You operate at the intersection of deep engineering and business needs. What is more challenging for you – building the right architecture or convincing the business to use it correctly?

Convincing the business to use it correctly. Without question. I can design a data architecture in weeks. I can evaluate cloud platforms, choose tools, design ingestion and transformation layers, and build governance into the system. That’s hard technical work, but it’s bounded. Getting a business to adopt what you’ve built is unbounded. It requires understanding organizational dynamics, navigating competing priorities, building trust with stakeholders, and translating technical decisions into language that a CFO or COO can act on. On a pricing platform transformation, the technical work – migrating engines, building 36 Power BI dashboard views, designing semantic models – was complex but manageable. The harder work was shifting the organization from “BCG runs the models” to “our team owns and operates the models.” That required hands-on knowledge transfer, not just documentation.

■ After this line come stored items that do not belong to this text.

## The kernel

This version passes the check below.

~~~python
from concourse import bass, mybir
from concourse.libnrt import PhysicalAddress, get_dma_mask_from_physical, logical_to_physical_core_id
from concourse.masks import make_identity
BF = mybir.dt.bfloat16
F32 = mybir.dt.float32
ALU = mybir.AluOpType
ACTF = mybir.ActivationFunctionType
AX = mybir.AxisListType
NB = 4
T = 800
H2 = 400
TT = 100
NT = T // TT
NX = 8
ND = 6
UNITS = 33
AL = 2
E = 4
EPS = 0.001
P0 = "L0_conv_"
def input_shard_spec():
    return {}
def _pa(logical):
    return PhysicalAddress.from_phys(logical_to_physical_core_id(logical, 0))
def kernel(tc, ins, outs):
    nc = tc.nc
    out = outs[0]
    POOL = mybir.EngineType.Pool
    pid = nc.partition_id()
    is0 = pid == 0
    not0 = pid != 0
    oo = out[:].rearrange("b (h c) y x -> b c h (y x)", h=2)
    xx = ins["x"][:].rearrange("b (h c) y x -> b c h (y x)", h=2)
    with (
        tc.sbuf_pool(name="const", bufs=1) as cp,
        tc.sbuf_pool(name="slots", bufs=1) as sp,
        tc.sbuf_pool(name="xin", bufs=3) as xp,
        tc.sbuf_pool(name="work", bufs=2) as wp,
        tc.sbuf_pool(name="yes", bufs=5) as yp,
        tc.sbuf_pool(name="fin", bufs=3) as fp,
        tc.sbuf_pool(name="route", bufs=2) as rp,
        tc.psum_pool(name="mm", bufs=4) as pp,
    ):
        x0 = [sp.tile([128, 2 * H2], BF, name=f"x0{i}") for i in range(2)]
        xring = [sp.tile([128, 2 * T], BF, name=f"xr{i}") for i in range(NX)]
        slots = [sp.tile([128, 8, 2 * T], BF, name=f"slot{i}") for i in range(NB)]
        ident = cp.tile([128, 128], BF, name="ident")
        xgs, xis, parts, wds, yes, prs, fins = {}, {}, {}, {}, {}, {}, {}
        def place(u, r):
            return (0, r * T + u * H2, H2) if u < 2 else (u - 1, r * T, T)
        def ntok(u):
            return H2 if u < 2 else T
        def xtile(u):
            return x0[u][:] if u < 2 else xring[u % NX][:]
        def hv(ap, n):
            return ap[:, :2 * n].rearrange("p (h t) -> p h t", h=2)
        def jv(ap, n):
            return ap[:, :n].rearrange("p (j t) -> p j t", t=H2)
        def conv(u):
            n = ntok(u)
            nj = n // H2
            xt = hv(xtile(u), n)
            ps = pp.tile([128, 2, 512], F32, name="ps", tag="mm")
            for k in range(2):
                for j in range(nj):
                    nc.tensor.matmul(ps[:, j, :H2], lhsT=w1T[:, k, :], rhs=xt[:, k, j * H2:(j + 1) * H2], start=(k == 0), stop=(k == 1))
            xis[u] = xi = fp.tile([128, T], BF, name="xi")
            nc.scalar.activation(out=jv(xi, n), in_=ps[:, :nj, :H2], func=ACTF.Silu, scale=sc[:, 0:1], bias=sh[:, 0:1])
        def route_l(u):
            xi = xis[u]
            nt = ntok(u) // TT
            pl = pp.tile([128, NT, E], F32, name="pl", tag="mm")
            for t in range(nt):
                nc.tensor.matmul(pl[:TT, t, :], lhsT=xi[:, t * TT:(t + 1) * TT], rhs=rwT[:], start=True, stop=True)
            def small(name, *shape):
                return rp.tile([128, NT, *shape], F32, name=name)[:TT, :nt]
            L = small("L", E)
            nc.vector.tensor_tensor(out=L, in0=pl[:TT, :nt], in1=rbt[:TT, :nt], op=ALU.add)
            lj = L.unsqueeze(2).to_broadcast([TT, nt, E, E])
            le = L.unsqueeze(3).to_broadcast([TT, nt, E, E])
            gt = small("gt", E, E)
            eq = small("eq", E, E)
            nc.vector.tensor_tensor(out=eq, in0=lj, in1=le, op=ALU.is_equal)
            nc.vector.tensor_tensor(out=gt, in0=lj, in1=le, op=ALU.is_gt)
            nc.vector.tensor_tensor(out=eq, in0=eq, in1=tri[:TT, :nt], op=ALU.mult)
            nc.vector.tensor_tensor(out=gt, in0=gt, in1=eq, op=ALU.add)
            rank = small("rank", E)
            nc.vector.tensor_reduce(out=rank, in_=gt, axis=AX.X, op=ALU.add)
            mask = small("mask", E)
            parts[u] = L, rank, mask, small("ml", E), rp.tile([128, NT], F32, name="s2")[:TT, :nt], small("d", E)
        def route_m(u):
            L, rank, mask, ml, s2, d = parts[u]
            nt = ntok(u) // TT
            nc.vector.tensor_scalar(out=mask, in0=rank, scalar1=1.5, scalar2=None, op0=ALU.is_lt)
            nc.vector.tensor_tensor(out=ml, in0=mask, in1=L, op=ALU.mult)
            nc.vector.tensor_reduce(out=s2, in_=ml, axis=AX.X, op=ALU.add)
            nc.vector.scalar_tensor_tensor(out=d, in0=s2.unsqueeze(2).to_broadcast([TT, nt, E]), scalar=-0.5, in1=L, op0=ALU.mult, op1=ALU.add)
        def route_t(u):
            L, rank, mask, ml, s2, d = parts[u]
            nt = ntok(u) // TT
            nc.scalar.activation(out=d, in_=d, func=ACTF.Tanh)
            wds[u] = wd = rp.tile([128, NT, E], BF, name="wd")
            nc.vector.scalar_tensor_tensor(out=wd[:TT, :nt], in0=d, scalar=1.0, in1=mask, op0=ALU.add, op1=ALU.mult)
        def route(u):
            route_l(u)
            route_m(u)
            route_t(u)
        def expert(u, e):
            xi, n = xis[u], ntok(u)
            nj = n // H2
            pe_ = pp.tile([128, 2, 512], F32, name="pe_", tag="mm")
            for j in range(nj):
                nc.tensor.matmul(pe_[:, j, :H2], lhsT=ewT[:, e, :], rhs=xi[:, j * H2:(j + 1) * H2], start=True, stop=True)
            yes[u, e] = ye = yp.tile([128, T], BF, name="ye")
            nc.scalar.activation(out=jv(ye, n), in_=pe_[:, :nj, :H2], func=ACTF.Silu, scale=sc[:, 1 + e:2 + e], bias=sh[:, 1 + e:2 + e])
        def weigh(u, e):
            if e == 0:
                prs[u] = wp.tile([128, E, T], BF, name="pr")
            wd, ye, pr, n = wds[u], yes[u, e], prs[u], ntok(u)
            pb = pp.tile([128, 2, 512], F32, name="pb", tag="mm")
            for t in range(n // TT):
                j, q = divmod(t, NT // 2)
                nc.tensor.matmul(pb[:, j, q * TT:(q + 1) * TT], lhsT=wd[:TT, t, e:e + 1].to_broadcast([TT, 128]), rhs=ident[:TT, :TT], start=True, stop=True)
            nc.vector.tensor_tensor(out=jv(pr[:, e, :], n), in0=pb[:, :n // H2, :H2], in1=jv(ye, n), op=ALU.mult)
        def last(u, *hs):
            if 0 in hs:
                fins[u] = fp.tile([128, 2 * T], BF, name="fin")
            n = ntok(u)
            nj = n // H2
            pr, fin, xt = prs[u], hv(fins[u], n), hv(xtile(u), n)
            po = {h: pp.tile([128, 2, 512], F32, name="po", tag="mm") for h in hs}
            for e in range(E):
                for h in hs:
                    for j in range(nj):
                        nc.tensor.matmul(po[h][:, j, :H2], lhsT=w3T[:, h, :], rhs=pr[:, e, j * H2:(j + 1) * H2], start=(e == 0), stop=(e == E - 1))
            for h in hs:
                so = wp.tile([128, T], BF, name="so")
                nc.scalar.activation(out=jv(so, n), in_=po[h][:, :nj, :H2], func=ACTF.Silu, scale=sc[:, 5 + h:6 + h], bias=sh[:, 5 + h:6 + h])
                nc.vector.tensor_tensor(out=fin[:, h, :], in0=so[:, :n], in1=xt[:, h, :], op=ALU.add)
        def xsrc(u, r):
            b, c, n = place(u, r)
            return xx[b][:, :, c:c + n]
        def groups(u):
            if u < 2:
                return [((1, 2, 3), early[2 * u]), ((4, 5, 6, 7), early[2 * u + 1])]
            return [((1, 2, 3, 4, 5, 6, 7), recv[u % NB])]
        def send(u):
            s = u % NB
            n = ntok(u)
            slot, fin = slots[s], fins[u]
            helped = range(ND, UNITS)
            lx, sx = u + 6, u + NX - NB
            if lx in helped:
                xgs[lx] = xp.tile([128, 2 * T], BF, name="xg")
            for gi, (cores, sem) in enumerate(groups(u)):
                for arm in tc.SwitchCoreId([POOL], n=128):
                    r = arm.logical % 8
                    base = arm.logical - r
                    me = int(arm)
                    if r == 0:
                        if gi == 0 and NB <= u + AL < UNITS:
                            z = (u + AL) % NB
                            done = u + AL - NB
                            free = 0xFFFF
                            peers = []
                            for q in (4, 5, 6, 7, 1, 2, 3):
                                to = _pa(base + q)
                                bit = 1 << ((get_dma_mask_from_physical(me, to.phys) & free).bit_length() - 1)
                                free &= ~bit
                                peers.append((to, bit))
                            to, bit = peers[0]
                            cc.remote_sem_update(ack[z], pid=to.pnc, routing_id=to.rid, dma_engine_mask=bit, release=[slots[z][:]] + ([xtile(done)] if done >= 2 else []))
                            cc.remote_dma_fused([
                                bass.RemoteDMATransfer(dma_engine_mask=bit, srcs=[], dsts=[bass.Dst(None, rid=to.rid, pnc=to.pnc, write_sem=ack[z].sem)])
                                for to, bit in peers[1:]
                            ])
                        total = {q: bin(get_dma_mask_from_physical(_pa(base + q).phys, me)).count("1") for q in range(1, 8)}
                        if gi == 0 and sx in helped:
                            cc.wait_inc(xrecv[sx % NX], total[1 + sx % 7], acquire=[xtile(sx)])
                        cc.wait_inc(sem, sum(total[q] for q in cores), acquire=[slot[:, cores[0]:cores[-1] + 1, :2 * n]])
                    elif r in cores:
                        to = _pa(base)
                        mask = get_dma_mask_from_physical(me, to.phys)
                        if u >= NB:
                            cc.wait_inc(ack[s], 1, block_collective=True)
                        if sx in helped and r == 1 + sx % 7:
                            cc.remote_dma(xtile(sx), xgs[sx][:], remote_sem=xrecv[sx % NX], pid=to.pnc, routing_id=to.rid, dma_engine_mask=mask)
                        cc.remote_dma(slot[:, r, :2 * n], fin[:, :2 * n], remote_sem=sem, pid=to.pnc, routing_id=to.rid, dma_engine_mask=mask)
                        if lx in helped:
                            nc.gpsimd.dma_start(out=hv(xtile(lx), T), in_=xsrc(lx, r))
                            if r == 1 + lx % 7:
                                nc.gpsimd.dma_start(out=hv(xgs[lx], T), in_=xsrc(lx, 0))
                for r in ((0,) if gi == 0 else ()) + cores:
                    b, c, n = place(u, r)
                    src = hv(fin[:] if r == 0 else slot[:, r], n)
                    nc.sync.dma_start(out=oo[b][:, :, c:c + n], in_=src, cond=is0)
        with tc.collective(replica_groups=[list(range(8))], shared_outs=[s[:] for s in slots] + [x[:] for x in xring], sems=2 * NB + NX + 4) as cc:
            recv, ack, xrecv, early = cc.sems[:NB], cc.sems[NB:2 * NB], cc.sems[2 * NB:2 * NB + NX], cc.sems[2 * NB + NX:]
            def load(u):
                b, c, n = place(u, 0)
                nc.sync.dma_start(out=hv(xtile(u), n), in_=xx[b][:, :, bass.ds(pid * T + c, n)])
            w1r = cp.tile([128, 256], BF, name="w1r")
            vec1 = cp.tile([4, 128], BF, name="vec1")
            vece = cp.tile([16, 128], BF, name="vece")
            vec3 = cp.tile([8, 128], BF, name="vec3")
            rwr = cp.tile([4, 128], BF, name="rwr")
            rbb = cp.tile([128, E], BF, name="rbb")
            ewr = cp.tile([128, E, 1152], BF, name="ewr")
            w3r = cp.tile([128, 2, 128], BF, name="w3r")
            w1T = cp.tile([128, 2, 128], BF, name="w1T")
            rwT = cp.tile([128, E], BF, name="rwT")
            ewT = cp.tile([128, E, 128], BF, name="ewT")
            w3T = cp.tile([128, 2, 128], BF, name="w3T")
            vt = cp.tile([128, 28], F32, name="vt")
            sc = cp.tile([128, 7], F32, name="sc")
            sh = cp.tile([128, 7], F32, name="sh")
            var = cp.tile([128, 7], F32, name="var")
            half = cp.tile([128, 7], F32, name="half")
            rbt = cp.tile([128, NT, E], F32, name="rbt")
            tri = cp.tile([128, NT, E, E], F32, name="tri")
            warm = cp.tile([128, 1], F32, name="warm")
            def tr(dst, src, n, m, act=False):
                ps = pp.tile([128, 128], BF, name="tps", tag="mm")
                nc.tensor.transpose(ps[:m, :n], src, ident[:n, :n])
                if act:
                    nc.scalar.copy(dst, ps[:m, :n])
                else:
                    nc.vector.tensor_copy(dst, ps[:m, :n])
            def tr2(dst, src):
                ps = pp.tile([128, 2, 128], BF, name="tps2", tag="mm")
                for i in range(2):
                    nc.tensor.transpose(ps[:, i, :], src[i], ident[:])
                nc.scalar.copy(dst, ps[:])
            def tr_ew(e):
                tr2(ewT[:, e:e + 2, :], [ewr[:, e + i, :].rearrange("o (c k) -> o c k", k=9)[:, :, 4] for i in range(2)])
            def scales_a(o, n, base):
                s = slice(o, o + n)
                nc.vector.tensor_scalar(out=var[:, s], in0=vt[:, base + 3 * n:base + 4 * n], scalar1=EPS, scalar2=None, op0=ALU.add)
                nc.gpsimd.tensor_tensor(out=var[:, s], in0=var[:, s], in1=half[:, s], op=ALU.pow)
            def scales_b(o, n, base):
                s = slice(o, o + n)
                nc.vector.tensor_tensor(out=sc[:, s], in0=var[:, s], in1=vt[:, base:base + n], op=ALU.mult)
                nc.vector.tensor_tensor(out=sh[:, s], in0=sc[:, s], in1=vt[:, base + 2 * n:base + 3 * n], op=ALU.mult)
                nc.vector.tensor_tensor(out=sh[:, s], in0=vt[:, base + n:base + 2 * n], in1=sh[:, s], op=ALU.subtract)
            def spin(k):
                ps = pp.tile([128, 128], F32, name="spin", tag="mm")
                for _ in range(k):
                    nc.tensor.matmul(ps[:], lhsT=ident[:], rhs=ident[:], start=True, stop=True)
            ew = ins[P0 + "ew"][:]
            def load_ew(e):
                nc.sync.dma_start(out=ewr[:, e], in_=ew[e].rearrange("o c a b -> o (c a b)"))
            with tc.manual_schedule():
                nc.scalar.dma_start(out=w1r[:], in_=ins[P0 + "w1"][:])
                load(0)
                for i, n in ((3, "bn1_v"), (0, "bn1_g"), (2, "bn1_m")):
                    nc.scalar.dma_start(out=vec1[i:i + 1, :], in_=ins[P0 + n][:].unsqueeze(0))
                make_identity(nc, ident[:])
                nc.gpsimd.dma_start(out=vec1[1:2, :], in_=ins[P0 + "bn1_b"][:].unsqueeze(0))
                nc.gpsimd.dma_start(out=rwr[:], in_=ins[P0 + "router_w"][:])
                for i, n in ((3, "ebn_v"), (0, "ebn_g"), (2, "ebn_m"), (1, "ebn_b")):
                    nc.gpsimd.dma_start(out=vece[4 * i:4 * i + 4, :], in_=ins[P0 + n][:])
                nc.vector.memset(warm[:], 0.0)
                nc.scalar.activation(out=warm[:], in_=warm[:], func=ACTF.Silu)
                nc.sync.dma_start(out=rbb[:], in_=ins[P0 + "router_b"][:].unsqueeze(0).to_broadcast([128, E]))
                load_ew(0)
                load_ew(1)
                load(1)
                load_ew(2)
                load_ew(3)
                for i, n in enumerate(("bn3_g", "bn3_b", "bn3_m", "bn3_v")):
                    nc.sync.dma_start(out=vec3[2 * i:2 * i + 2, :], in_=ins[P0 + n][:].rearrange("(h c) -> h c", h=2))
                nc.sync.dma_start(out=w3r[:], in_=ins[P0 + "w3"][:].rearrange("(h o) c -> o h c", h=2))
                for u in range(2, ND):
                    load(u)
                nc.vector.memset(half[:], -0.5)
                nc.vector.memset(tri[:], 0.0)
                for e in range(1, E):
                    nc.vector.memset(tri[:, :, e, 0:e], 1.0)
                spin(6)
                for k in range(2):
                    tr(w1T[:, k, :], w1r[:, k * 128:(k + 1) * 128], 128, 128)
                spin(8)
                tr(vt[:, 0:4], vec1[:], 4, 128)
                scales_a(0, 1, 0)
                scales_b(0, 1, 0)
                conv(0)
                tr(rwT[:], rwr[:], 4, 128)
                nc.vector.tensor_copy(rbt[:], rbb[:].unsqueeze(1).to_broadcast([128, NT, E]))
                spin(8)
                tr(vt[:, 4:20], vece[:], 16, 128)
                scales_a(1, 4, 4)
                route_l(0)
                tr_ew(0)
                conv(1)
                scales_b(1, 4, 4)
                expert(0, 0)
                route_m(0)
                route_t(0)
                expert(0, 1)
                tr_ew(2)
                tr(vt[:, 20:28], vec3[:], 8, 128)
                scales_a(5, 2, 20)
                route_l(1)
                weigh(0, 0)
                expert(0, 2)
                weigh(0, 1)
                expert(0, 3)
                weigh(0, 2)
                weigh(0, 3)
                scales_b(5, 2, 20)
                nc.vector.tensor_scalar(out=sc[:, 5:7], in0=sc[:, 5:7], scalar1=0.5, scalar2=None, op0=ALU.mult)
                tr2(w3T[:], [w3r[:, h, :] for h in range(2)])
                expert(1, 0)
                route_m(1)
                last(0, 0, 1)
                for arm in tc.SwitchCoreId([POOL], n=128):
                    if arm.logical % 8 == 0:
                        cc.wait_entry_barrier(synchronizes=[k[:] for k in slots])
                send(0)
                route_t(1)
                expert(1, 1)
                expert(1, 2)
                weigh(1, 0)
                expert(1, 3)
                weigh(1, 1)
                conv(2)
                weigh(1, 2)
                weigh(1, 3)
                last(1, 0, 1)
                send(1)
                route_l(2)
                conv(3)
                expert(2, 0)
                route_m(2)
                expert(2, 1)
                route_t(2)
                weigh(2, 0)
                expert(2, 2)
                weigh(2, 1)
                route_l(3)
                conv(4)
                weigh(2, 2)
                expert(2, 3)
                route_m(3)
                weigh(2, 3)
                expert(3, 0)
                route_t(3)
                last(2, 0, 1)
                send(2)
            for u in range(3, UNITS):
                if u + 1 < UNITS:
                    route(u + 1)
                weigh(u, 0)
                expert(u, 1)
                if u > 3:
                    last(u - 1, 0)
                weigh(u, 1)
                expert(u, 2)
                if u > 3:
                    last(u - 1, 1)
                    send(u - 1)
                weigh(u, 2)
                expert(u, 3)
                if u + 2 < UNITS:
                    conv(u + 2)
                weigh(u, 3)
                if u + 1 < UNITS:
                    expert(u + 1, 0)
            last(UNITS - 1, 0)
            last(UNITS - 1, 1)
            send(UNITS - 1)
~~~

The engineers who succeed in enterprise AI understand that architecture is the starting line, not the finish line.

You have worked on advancing a platform-based approach to data, including DDP at BCG. How has the practice of AI implementation changed when companies move from fragmented solutions to platform-based architectures?

The change is fundamental. When organizations operate with fragmented solutions – separate systems for each use case, business unit, or geography – every AI initiative starts from zero. You spend the first months just getting data into a usable state. The cost compounds: fragmented solutions create fragmented data, fragmented insights, and fragmented decisions. A platform-based approach – what we call DDP, or Digital Data Platform, at BCG – inverts this. You build the foundation once: unified ingestion, governed transformation layers, standardized semantic models, centralized access, and security. Then every AI use case starts from a stronger position. The data is already integrated, governed, and documented. I’ve seen this with energy and utilities clients. Before the platform approach, each AI initiative – gas supply planning, inventory forecasting, cost-to-serve optimization – had its own pipeline, definitions, and quality problems. After moving to a cloud-native platform architecture, with standardized ingestion and governance built into the layers, use cases that previously took months could be delivered in weeks.

The most important shift is cultural. Business teams stop asking “can we get the data?” and start asking “what insight can we derive?” That is when AI implementation becomes a business capability.

Looking ahead 3–5 years: what needs to change in how companies approach AI – at the engineering level, not just the strategy level – so that transformations finally begin to deliver sustainable results?

Three shifts need to happen. First, data engineering has to become a first-class investment. Many companies still put most of their AI budget into model development and much less into the data foundation. That ratio should change. Models are becoming commoditized; the real advantage is proprietary data, governed platforms, and operational data quality.

So the model itself is no longer the main differentiator?

Exactly. The differentiator is whether the company can feed that model with reliable, governed, timely data in production.

Second, governance needs to become automated and architectural. Committees, policies, and periodic audits cannot scale when AI systems operate at machine speed. We need data contracts in CI/CD pipelines, automated quality checks before data reaches a model, and lineage tracked by the system rather than in spreadsheets.

Third, companies need to build for adoption from day one. Too often, they spend 18 months on platform development and two weeks on “change management.” Successful teams design training, workflows, incentives, and ownership transitions alongside the technical architecture. Most companies are still building AI on fragmented, ungoverned data and wondering why results are inconsistent. The tools already exist. It’s a prioritization gap – and closing it is an engineering leadership problem.